Puede que, en algún momento, un abogado crea que su defendido en un proceso penal sea inocente. Y que lo crea firmemente. Al fin y al cabo, ha podido comprobar que es un hombre que no ha tenido demasiada suerte en la vida y que es un querido padre de familia que se ha preocupado siempre por el bienestar de sus hijos. Quizá el abogado ya esté en la recta final de su carrera y quiera luchar por algo justo, para variar. Para ello, hará lo imposible para conseguir la absolución de su cliente en un caso que ha aceptado del turno de oficio para hacer un simple favor. La alienación está ahí mismo y llegará un momento en el que sólo sea capaz de pensar en los modos posibles de salvar al acusado. Aunque, incluso, se arriesgue a bajar los peldaños de la ética más reprochable.
Intentará interrogar a los testigos disponibles con cierta insistencia, sin caer nunca en la agresividad. Tratará de poner los acentos en la situación familiar de un hombre que está imputado por el asesinato de su mujer, pero las circunstancias no son nada claras porque fue ayudado por un íntimo amigo que, a buen seguro, fue de quien partió la idea. El abogado, realmente, piense que ese hombre de mirada mansa y ademanes tranquilos, no posee demasiada personalidad y se ha visto arrastrado por una ocurrencia loca cuando podía haber tirado por la vía del divorcio rápido. Ella era una alcohólica confesa que desaparecía de su casa cada vez que llegaba al final de una botella. Él no tiene culpa de nada y la ley no puede pasar desapercibida ante todo eso. El individuo en cuestión tiene que ser inocente. No cabe otra posibilidad.
Daniel Auteuil se ha puesto en esta ocasión tanto delante como detrás de las cámaras para poner en escena un proceso que, en algunos pasajes, llega a ser tan absorbente como la entrega que pone en práctica el abogado que él mismo interpreta. Su dirección es sobria y en su interpretación hay un acierto que resulta muy convincente y es la evidente fragilidad de su personaje bajo una apariencia de seguridad propia de un letrado de éxito y fama. El resultado es bueno, sin llegar en ningún momento a lo sublime, con un par de giros que hacen que la trama encaje porque todo se esconde detrás de las buenas intenciones de un abogado que cree en la ley y en el esfuerzo, algo que no es muy común entre muchos litigantes.
Así que hay que ponerse en la piel de este penalista que trata de hacer lo mejor para, al final, tener una cita con la devastación de un destino que se ríe de él hasta límites insospechados. No cabe duda de que Auteuil se ha subido al carro francés abierto por Anatomía de una caída, mostrando las entrañas del sistema judicial que, inevitablemente, muestra sus costuras debajo de las togas.

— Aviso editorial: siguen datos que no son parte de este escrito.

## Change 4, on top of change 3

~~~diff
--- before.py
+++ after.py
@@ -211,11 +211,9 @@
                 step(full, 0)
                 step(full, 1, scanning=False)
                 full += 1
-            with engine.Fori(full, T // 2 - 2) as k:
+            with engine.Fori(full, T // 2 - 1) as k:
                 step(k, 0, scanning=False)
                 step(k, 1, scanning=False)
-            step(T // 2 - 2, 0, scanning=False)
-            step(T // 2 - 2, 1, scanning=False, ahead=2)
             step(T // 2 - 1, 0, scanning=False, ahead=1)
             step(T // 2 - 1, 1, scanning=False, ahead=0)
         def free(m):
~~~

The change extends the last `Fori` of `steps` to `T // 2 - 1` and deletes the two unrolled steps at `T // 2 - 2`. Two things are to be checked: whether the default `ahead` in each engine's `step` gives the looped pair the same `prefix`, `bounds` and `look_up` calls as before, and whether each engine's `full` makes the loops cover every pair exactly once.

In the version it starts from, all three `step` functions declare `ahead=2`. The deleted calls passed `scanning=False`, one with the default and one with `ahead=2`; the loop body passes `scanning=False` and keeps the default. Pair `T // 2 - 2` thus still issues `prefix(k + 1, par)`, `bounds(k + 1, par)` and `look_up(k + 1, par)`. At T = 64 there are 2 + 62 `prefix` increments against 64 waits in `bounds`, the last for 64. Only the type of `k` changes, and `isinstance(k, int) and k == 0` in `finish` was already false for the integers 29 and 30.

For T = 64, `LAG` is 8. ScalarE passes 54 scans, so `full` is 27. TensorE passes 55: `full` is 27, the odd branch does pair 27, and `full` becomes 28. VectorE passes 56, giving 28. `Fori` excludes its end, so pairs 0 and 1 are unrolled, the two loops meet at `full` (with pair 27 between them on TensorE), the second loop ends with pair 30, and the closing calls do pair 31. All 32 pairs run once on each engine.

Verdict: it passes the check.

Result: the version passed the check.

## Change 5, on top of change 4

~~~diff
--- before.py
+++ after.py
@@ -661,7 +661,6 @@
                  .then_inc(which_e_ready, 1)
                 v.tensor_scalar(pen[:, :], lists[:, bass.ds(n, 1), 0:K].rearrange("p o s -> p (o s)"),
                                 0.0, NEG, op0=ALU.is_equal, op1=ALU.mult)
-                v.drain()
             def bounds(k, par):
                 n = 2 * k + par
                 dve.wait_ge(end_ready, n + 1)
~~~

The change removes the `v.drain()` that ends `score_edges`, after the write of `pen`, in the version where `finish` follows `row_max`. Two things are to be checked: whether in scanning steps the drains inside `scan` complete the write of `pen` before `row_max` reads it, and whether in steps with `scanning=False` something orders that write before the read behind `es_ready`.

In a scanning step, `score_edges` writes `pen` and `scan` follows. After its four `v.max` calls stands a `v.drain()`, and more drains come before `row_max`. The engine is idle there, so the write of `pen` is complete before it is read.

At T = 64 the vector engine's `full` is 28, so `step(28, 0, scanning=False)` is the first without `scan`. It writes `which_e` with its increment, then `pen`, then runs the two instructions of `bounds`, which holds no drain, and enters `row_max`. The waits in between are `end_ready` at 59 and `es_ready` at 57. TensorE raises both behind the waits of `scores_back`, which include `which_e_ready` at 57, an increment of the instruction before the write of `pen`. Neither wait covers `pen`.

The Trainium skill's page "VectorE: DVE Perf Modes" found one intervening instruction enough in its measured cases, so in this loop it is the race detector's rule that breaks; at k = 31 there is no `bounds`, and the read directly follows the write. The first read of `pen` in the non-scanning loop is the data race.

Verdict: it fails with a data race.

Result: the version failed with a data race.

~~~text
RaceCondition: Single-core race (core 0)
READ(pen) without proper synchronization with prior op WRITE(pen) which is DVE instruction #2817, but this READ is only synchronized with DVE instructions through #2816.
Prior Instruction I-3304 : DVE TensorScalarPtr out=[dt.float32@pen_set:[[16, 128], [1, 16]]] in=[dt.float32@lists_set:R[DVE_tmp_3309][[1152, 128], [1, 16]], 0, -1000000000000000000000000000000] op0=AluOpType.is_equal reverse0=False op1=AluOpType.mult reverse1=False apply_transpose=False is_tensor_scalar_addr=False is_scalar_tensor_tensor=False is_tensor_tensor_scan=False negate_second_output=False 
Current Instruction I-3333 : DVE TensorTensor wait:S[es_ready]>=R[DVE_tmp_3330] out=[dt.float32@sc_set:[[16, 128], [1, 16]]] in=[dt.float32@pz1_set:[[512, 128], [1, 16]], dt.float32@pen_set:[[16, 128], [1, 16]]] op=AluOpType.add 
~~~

El suspense gira en la estimación o desestimación de sus alegatos y, por supuesto, en la verdad de todo el caso que parece algo pedestre y es más intrincado de lo que parece a primera vista. Los engaños existen, igual que las sinceridades. Y no habrá oportunidad para lanzar a su señoría una última protesta por la inutilidad de una ley que también parece ahogarse en el fondo de una botella con su cristal esmerilado.
En el fondo, las deliberaciones de un jurado pueden ser tan peregrinas como inesperadas. Las peticiones de comparecencia corren el riesgo de ser vetadas por puro cariño. La obsesión se instala. Y esa mirada que, al principio, parece tan experimentada y segura, se vuelve abismalmente inquieta, desolada y con ese punto en el que se piensa que nada sirve para mucho. La deliberación, ahora, les toca a ustedes.